Наверное, сложись все иначе, я мог бы писать о многих других вещах, но теперь у меня нет выбора. В моей жизни была только одна история, и лишь ее я могу рассказать[1].
И вот я задаюсь вопросом о том, кто и как становится филологом, и утверждаю:
1. В юности человек не имеет еще ни малейшего представления о древних греках и римлянах.
2. Он не знает, пригоден ли он к тому, чтобы сделать их предметом своего изучения.
Фридрих Ницше
Из заметок к ненаписанной книге “Мы, филологи”
Так давай же уделим беседе добрую толику времени, и речь у нас пойдет о воспитании наших героев.
Платон
“Государство”, книга II
Существует ли такая вещь, как “трагический изъян” – зловещая темная трещина, пролегающая через всю жизнь, – вне литературы?[2] Когда-то я полагал, что нет. Теперь же уверен, что существует. И в моем случае это, видимо, болезненная и неудержимая тяга ко всему, что исполнено внешнего блеска и великолепия.
A moi. L’histoire d’une de mes folies[3].
Меня зовут Ричард Пейпен. Мне двадцать восемь лет, и я впервые увидел Новую Англию и Хэмпден-колледж, когда мне исполнилось девятнадцать. Я уроженец Калифорнии, и, как теперь понимаю, меня можно назвать калифорнийцем в том числе и по складу характера. В последнем я смог признаться себе лишь недавно… Впрочем, это не важно.
Вырос я в Плано, маленьком городке на севере Силиконовой долины. Ни братьев, ни сестер у меня не было. Мой отец держал автозаправку, а мать сидела дома. Потом, когда я стал старше, а жизнь – дороже, мать устроилась на работу – диспетчером в офис одного из крупных заводов микроэлектроники в окрестностях Сан-Хосе.

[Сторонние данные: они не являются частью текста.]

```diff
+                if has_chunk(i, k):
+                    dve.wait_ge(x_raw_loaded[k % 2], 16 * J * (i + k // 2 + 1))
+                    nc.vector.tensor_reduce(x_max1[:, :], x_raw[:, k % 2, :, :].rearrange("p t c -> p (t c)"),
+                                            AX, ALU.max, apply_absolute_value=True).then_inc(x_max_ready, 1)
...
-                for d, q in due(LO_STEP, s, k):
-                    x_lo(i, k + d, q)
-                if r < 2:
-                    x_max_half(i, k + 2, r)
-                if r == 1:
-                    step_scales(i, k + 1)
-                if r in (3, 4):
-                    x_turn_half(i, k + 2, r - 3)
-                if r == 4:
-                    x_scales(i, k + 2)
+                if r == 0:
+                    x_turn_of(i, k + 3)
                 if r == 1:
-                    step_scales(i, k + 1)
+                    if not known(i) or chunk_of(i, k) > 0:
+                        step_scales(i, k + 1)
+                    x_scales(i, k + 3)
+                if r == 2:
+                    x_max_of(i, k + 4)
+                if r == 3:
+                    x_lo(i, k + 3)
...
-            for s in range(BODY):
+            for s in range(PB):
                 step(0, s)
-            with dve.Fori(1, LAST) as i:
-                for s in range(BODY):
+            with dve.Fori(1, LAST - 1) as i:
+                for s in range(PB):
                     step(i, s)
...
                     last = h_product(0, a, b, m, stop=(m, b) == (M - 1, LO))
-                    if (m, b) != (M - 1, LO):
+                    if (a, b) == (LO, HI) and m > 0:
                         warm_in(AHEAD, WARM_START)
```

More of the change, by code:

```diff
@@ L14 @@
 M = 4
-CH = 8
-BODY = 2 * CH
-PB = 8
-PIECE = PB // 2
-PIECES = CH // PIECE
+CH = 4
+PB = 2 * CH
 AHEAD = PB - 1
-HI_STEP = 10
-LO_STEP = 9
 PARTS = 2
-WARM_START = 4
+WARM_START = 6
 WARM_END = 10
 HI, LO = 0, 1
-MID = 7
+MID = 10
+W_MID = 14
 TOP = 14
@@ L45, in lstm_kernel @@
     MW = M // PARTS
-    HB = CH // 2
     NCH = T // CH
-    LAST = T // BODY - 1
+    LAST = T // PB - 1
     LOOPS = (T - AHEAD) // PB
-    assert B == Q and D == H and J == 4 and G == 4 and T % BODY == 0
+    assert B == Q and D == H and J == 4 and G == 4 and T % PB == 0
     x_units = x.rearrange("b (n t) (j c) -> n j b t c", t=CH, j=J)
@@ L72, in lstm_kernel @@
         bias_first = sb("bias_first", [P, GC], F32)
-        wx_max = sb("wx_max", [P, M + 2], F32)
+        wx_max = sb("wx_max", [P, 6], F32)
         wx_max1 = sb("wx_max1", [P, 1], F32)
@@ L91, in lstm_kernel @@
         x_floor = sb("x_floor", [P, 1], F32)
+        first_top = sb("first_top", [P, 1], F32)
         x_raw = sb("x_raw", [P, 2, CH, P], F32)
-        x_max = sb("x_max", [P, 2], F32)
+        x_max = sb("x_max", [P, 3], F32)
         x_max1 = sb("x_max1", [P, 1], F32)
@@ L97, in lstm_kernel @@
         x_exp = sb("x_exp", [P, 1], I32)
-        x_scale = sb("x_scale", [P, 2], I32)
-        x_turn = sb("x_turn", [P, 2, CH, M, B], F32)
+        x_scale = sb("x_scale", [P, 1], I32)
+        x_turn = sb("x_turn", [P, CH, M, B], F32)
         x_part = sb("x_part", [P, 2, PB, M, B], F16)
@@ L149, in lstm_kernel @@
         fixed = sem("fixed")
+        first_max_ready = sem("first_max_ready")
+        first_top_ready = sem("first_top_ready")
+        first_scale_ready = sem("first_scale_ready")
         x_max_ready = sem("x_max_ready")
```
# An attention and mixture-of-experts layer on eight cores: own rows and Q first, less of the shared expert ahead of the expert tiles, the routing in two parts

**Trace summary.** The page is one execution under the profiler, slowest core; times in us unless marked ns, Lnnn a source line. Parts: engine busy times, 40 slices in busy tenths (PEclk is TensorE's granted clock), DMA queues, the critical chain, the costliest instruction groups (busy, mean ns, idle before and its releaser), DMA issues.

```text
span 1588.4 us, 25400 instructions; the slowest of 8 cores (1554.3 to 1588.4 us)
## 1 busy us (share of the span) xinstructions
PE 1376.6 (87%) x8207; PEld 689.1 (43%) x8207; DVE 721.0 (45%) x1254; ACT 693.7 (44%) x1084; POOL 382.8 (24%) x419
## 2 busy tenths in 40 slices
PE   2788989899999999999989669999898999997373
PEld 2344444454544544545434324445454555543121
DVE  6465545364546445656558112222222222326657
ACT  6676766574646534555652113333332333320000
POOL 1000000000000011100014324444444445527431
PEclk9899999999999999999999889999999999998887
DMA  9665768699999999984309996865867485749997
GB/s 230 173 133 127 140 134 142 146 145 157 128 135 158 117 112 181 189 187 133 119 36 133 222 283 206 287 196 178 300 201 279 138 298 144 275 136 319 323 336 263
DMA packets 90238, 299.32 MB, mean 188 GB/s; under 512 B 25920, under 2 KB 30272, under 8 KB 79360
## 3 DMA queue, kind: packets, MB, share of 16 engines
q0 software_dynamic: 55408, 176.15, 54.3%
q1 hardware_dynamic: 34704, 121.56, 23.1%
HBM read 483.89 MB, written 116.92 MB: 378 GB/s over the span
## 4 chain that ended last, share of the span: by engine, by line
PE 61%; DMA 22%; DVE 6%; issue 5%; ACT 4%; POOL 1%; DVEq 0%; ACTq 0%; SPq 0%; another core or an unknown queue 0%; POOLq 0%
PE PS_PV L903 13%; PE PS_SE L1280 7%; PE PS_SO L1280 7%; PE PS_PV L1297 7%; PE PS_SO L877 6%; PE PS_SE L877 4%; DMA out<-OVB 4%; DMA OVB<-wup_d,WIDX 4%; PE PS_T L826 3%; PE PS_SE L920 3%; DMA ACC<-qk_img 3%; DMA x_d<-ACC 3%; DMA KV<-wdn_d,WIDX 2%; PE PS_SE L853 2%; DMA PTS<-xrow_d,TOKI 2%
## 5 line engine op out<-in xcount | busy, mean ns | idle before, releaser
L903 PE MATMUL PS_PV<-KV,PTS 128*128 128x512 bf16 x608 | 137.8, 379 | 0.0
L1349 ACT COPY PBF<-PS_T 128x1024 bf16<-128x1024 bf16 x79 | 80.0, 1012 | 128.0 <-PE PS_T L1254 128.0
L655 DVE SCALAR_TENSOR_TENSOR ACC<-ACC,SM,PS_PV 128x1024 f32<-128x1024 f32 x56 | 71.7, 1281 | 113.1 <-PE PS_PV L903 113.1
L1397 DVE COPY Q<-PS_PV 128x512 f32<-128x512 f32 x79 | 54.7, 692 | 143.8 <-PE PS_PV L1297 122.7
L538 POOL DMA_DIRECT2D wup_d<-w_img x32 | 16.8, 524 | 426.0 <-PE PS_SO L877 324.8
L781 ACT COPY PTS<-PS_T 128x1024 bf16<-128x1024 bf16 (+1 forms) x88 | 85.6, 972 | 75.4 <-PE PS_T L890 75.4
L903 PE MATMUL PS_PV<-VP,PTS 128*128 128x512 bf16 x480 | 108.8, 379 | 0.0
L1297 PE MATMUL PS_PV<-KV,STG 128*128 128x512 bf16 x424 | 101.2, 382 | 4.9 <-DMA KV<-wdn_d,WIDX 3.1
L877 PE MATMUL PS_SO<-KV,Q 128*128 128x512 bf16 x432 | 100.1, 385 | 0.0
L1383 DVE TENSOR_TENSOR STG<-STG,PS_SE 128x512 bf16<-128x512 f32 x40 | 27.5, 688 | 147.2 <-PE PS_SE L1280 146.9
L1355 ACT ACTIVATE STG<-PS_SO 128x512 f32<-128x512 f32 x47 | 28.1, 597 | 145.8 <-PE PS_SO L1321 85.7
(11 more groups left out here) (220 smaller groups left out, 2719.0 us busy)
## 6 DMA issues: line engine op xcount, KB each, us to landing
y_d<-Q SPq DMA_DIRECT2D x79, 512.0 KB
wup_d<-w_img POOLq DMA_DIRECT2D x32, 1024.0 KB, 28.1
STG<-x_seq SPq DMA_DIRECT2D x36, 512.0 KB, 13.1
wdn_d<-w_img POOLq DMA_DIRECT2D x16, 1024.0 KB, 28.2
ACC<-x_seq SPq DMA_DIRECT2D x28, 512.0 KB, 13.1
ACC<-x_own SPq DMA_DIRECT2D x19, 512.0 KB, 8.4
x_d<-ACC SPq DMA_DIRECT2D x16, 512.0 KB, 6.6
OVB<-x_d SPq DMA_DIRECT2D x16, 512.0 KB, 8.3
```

Плано. Это слово вызывает в памяти ряды типовых бунгало, автокинотеатры, источаемые асфальтом волны жара. Проведенные там годы сложились для меня в некое прошлое, расстаться с которым оказалось так же легко, как выбросить пластиковый стаканчик. В некотором смысле это было весьма ценным подарком судьбы. Покинув родительский дом, я сочинил новую, куда более привлекательную историю детства, полную расхожих образов, обычно возникающих при упоминании Калифорнии, – красочное прошлое, легкодоступное для посторонних.